FFO, a widely accepted supplemental measure of REIT performance, was
$153.5 million, or $0.37 per diluted share, for the first quarter of
2015 compared to $138.4 million, or $0.34 per diluted share, for the
first quarter of 2014.
FFO as adjusted, which excludes the effects of non-operating impairments
and transactional income and expenses, was $147.2 million, or $0.36 per
diluted share, for the first quarter of 2015 compared to $140.8 million,
or $0.34 per diluted share, for the first quarter of 2014.
A reconciliation of net income to FFO and FFO as adjusted is provided in
the tables accompanying this press release.
Operating Results
First quarter 2015 shopping center portfolio operating results
demonstrate continuous progress and reflect the positive impact from the
company’s portfolio transformation efforts:
-
Pro-rata occupancy in the U.S. and combined portfolios (including
Canada and Latin America) each ended the quarter at 95.7%,
representing increases of 100 basis points and 120 basis points,
respectively, over the first quarter of 2014;
-
U.S. shopping center portfolio pro-rata occupancy for anchor space
(10,000 square feet and greater) was 98.2%, a 60 basis point increase
from the first quarter of 2014. The pro-rata occupancy for small shop
space increased 260 basis points to 88.2% during this same period;
-
U.S. same-property NOI increased 3.2% compared to the same period in
2014; and
-
U.S. pro-rata rental-rate leasing spreads increased 10.1%; rental
rates on new leases increased 19.1%, and rental rates for
renewals/options increased 8.1%.
Kimco reports same-property NOI on a cash basis, excluding lease
termination fees and including charges for bad debts.
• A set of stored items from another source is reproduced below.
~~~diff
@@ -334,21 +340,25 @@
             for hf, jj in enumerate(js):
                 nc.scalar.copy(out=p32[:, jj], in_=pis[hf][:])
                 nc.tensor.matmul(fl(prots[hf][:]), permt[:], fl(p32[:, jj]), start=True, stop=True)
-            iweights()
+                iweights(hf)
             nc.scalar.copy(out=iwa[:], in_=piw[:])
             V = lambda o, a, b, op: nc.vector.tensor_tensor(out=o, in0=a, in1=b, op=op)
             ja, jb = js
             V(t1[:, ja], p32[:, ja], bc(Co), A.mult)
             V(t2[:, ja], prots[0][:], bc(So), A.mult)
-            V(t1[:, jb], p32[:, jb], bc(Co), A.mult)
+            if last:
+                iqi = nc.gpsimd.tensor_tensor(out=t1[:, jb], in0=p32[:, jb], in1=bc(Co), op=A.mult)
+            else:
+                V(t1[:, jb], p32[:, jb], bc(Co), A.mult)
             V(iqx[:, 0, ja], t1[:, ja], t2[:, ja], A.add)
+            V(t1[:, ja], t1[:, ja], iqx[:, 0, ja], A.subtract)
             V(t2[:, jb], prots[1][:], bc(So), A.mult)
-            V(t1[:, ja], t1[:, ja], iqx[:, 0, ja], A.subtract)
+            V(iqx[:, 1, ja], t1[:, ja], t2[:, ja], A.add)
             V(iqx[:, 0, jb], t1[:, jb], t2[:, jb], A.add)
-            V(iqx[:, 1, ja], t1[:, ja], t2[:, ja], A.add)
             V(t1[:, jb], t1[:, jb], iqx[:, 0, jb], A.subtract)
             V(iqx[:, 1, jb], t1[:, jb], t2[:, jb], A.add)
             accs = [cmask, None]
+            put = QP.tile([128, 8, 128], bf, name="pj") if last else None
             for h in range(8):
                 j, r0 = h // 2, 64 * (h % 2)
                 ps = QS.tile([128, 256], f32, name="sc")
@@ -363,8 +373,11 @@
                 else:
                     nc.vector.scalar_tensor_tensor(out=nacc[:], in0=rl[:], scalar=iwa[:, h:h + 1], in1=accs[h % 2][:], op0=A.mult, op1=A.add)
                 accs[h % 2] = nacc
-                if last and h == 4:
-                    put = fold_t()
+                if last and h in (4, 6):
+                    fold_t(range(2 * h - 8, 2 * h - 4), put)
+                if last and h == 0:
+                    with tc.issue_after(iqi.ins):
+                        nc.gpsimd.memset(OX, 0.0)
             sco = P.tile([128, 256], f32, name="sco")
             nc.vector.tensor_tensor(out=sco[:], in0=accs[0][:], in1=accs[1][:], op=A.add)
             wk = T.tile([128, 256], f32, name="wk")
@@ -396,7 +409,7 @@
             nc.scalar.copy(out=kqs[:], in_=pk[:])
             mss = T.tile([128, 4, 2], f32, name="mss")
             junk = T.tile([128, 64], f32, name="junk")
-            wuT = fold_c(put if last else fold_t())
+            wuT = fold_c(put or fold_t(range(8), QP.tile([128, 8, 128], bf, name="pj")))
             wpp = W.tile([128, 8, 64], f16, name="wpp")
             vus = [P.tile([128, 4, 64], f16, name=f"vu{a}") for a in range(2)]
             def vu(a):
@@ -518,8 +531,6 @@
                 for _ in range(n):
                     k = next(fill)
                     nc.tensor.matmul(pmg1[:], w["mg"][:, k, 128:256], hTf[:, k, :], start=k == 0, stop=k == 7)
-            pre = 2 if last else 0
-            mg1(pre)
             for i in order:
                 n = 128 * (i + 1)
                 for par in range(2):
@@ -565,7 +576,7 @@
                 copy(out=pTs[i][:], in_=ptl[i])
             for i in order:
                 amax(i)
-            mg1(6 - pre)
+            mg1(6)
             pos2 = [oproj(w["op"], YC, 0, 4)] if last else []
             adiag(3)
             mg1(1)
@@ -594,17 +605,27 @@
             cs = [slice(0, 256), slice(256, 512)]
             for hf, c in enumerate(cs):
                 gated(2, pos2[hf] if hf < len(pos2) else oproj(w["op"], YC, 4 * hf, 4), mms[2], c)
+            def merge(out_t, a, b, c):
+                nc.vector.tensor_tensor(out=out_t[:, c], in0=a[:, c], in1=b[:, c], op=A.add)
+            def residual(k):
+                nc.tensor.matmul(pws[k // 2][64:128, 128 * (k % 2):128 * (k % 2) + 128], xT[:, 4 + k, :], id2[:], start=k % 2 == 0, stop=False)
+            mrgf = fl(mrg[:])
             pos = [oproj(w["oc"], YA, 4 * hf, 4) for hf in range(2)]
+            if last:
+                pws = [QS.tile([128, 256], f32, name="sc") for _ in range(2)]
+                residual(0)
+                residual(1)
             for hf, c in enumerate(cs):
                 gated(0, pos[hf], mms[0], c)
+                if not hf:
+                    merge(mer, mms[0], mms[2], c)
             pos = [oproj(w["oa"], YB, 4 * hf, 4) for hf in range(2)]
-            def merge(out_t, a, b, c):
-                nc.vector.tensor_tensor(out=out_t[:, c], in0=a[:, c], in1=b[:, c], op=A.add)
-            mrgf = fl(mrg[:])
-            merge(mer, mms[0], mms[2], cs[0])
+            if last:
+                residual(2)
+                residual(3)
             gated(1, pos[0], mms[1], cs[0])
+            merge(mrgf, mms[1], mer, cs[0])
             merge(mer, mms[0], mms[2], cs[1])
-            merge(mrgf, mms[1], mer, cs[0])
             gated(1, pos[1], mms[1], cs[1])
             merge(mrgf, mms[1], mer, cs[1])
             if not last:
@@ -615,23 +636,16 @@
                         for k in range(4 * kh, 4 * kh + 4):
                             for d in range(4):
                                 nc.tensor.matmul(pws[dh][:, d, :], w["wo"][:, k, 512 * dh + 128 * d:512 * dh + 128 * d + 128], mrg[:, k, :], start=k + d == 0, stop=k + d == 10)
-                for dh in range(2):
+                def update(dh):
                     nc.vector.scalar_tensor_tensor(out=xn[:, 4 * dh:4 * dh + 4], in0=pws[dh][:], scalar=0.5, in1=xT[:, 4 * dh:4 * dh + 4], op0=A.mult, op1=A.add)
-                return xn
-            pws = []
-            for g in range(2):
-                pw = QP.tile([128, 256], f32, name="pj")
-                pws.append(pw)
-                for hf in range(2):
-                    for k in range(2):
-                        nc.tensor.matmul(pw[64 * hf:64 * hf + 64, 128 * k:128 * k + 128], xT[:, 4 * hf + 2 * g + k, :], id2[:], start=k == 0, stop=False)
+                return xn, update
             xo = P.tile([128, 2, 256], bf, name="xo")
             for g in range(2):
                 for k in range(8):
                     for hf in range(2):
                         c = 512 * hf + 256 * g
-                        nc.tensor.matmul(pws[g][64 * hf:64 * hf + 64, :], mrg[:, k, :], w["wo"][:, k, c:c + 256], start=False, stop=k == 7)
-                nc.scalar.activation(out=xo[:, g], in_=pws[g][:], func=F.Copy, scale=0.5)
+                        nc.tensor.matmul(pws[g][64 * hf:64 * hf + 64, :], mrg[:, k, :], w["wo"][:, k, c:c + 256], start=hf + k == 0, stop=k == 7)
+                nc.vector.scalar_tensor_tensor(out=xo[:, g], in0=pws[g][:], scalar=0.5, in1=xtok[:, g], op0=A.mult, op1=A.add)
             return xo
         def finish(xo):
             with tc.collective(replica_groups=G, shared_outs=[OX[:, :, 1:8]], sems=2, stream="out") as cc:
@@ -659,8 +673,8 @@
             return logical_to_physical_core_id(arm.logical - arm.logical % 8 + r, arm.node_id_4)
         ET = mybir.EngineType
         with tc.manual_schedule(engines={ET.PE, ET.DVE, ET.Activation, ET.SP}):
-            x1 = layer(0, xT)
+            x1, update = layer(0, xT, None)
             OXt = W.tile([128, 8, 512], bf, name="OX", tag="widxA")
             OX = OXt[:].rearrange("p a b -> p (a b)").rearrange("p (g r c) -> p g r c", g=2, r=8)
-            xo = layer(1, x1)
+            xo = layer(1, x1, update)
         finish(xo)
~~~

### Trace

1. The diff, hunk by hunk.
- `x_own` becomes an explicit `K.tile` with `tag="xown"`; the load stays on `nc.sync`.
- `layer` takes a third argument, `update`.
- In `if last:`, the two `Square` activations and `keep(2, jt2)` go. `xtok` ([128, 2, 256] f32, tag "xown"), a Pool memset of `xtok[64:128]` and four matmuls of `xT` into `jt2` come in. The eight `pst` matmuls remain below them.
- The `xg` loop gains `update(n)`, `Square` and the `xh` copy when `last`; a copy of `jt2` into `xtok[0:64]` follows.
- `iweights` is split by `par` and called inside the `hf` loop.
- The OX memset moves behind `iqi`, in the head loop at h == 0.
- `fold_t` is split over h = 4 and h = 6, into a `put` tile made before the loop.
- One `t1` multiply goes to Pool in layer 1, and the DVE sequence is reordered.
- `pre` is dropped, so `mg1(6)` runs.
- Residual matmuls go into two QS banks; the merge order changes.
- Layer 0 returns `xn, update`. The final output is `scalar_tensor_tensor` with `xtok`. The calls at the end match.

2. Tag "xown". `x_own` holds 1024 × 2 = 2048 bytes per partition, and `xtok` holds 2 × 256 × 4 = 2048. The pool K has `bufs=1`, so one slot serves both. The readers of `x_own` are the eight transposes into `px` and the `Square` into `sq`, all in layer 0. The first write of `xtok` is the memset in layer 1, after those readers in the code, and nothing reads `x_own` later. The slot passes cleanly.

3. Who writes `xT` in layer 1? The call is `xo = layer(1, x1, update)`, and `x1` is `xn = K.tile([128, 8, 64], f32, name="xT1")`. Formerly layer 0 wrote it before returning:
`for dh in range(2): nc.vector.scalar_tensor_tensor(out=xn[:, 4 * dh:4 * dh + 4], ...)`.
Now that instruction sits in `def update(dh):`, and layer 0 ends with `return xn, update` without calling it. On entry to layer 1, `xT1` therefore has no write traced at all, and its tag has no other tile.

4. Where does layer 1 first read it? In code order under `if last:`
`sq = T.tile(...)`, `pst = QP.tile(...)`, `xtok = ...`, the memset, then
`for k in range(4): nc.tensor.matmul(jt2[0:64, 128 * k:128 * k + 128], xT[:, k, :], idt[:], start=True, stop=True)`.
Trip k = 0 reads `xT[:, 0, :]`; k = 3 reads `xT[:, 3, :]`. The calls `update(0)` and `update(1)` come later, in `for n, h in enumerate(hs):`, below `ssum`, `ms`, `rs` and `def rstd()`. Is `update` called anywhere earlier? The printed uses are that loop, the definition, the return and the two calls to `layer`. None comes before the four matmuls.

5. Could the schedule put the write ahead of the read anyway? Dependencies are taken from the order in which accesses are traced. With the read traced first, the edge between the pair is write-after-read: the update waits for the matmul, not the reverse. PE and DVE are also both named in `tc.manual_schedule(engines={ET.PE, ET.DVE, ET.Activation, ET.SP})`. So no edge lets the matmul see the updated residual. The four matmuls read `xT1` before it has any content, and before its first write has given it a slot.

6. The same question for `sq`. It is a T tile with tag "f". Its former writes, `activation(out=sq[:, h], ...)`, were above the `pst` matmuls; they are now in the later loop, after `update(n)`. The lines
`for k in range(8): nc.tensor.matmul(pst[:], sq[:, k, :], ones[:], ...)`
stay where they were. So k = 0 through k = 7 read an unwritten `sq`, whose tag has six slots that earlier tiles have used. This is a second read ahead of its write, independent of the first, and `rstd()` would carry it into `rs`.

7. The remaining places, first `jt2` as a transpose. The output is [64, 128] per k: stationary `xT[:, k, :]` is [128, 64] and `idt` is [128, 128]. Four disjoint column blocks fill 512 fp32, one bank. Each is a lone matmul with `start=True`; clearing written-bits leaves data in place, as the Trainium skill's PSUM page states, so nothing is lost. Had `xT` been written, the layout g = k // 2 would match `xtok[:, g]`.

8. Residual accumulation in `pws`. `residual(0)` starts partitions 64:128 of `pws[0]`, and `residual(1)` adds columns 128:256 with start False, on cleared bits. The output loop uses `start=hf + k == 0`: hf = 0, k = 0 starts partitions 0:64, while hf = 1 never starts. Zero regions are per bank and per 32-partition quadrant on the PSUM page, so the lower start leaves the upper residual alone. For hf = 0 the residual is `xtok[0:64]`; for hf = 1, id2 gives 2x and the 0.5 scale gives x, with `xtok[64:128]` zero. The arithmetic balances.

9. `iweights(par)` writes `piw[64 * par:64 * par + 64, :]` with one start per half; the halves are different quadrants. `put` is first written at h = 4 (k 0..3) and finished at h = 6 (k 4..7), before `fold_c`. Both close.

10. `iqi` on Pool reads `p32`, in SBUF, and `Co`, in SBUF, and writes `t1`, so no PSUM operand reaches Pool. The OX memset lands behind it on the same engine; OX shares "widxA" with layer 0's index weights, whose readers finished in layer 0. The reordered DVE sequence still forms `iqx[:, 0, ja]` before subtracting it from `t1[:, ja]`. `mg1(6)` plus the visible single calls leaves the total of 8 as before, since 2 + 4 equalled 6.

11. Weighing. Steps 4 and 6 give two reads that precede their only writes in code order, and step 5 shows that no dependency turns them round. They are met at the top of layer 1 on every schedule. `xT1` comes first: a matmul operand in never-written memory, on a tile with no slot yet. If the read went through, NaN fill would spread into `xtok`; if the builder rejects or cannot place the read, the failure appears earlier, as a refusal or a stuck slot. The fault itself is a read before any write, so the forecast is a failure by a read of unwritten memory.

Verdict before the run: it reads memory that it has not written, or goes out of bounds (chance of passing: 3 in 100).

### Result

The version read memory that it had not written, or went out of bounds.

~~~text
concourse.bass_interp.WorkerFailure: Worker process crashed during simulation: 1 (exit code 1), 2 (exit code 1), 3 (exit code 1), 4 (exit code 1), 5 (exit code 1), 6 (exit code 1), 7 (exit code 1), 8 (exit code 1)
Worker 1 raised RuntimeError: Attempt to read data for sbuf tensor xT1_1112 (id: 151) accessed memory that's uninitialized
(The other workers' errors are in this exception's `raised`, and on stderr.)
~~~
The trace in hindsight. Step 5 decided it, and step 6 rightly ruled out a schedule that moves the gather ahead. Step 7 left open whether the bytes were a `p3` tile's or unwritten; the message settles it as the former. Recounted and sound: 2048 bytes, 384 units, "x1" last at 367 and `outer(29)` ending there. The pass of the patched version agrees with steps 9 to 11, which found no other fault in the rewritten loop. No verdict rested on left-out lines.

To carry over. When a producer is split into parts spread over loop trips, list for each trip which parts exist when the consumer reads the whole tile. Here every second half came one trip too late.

A reconciliation
of income from continuing operations to combined same-property NOI and
U.S. same-property NOI is provided in the tables accompanying this press
release.
Investment Activity
The company continues to upgrade its portfolio by replacing weaker
assets with high-quality acquisitions. Since the company initiated its
portfolio transformation in September 2010, Kimco has acquired 183
properties for a gross amount of $4.8 billion while selling 240
properties totaling $2.2 billion. The result has been a dramatic upgrade
and repositioning of the company’s portfolio with fewer properties
overall but with larger, higher-quality assets in key long-term growth
markets.
Acquisitions:
As previously announced, in the first quarter the company continued its
focus on premium acquisitions by purchasing 41 high quality shopping
centers and four adjacent parcels at existing Kimco Tier 1 centers
totaling approximately 6.0 million square feet for a gross purchase
price of approximately $1.5 billion (Kimco’s pro-rata share of the
purchase price was $995.3 million). First quarter acquisitions included:
-
Kimstone Portfolio: Acquired the remaining 66.7% interest in
the 39-property Kimstone portfolio from its joint venture partner, a
subsidiary of Blackstone Real Estate Partners VII. Kimco paid $925
million for this first-class portfolio based on a gross value of $1.4
billion. The portfolio boasts an average household income of $93,000
within a three-mile radius and an average base rent per square foot of
$15.88, both of which exceed Kimco’s current portfolio averages.
-
Copperfield Village: Acquired a 165,000-square-foot
grocery-anchored center for $39.5 million in the affluent and densely
populated Copperfield Master Planned Community of Houston, Texas with
146,000 residents within a three-mile radius. This 97.1% occupied
property is situated directly across from two existing Kimco shopping
centers, Copperwood Village and The Centre at Copperfield, and
features several well-known national and regional anchors including
Sprouts Farmers Market, Ross Dress for Less, Five Below and Panera
Bread.
-
Tier 1 Expansions: Acquired four separate improved parcels
adjacent to existing Kimco Tier 1 shopping centers in Sterling, Va.,
Miami, Fla., Cherry Hill, N.J. and Columbia, Md. as well as the
remaining 50% interest in a Tier 1 property in Elmont, N.Y. from an
existing joint venture partner. The gross purchase price of these
investments totaled $33.7 million.
In addition, as part of a previously announced exchange transaction,
Kimco will acquire the remaining 80% interest in the 465,000-square-foot Montgomery
Plaza shopping center (Dallas-Fort Worth-Arlington MSA) from RioCan
Real Estate Investment Trust (RioCan) for $58.3 million based upon a
gross value of $72.9 million. Montgomery Plaza is anchored by Super
Target (shadow anchor), Marshalls, Ross Dress for Less, PetSmart, and
Michaels, and also features two luxury residential condo towers offering
the potential to add additional density in the future. This transaction
is expected to close during 2015.
Dispositions:
As previously announced, dispositions for the first quarter of 2015
totaled $302.4 million (Kimco’s pro-rata share of dispositions was
$187.4 million):
Kimco sold ownership interests in six U.S. properties (five wholly
owned) during the first quarter totaling 832,000 square feet for a gross
sales price of $54.1 million. These properties had an average pro-rata
base rent of $7.32 per sq. ft. and a median household income of $54,000
within a three-mile radius, both of which are substantially below
Kimco’s portfolio averages. The company’s pro-rata share from these
sales was $34.4 million.
Also, as previously announced, Kimco sold its 50% ownership interest in
three Canadian shopping centers to RioCan, in two separate transactions,
for a gross sales price of $190.7 million, including $39.7 million of
debt. Two of the properties sold, Brentwood Village (Calgary, Alberta)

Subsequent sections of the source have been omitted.